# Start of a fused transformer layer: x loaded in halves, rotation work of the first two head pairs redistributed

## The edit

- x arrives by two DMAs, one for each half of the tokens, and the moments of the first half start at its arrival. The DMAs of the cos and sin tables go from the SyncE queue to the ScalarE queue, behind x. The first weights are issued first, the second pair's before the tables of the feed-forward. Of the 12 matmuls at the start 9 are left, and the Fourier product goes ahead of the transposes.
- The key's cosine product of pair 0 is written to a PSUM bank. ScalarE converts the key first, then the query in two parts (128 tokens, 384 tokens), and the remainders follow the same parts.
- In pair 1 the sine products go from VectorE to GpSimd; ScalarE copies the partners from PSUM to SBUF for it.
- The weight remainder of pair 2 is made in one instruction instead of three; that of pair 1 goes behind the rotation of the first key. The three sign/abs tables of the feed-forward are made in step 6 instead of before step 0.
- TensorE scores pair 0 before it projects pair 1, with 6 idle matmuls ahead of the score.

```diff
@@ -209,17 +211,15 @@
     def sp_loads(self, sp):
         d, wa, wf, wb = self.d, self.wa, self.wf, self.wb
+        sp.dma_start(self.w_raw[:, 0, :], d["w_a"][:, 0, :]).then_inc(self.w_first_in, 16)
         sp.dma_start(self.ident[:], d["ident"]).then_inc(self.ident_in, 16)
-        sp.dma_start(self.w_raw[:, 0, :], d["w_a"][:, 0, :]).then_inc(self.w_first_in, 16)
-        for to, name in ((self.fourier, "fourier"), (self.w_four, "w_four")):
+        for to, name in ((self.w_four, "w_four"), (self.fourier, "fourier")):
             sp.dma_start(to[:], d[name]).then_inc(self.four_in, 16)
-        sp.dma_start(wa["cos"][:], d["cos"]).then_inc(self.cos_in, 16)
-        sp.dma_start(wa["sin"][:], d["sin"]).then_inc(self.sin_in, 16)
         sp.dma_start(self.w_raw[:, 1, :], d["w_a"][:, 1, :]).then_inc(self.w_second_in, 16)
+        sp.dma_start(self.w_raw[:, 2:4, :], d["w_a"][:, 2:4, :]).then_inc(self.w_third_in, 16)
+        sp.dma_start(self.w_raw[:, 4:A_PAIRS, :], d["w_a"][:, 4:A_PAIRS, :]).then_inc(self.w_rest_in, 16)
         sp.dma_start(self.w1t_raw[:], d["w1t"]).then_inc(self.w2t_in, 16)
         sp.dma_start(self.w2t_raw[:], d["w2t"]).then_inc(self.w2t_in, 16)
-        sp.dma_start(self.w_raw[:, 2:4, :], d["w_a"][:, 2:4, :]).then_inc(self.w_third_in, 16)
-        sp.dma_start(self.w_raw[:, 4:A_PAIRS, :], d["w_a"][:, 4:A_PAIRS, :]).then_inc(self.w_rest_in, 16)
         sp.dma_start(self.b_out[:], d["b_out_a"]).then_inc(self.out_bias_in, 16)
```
· · · ·
* Task prompt: Using the listing above, print every entry exactly.

* Solved problem:
# Start of a fused transformer layer: x loaded in halves, rotation work of the first two head pairs redistributed

## The edit

- x arrives by two DMAs, one for each half of the tokens, and the moments of the first half start at its arrival. The DMAs of the cos and sin tables go from the SyncE queue to the ScalarE queue, behind x. The first weights are issued first, the second pair's before the tables of the feed-forward. Of the 12 matmuls at the start 9 are left, and the Fourier product goes ahead of the transposes.
- The key's cosine product of pair 0 is written to a PSUM bank. ScalarE converts the key first, then the query in two parts (128 tokens, 384 tokens), and the remainders follow the same parts.
- In pair 1 the sine products go from VectorE to GpSimd; ScalarE copies the partners from PSUM to SBUF for it.
- The weight remainder of pair 2 is made in one instruction instead of three; that of pair 1 goes behind the rotation of the first key. The three sign/abs tables of the feed-forward are made in step 6 instead of before step 0.
- TensorE scores pair 0 before it projects pair 1, with 6 idle matmuls ahead of the score.

```diff
@@ -209,17 +211,15 @@
     def sp_loads(self, sp):
         d, wa, wf, wb = self.d, self.wa, self.wf, self.wb
+        sp.dma_start(self.w_raw[:, 0, :], d["w_a"][:, 0, :]).then_inc(self.w_first_in, 16)
         sp.dma_start(self.ident[:], d["ident"]).then_inc(self.ident_in, 16)
-        sp.dma_start(self.w_raw[:, 0, :], d["w_a"][:, 0, :]).then_inc(self.w_first_in, 16)
-        for to, name in ((self.fourier, "fourier"), (self.w_four, "w_four")):
+        for to, name in ((self.w_four, "w_four"), (self.fourier, "fourier")):
             sp.dma_start(to[:], d[name]).then_inc(self.four_in, 16)
-        sp.dma_start(wa["cos"][:], d["cos"]).then_inc(self.cos_in, 16)
-        sp.dma_start(wa["sin"][:], d["sin"]).then_inc(self.sin_in, 16)
         sp.dma_start(self.w_raw[:, 1, :], d["w_a"][:, 1, :]).then_inc(self.w_second_in, 16)
+        sp.dma_start(self.w_raw[:, 2:4, :], d["w_a"][:, 2:4, :]).then_inc(self.w_third_in, 16)
+        sp.dma_start(self.w_raw[:, 4:A_PAIRS, :], d["w_a"][:, 4:A_PAIRS, :]).then_inc(self.w_rest_in, 16)
         sp.dma_start(self.w1t_raw[:], d["w1t"]).then_inc(self.w2t_in, 16)
         sp.dma_start(self.w2t_raw[:], d["w2t"]).then_inc(self.w2t_in, 16)
-        sp.dma_start(self.w_raw[:, 2:4, :], d["w_a"][:, 2:4, :]).then_inc(self.w_third_in, 16)
-        sp.dma_start(self.w_raw[:, 4:A_PAIRS, :], d["w_a"][:, 4:A_PAIRS, :]).then_inc(self.w_rest_in, 16)
         sp.dma_start(self.b_out[:], d["b_out_a"]).then_inc(self.out_bias_in, 16)
```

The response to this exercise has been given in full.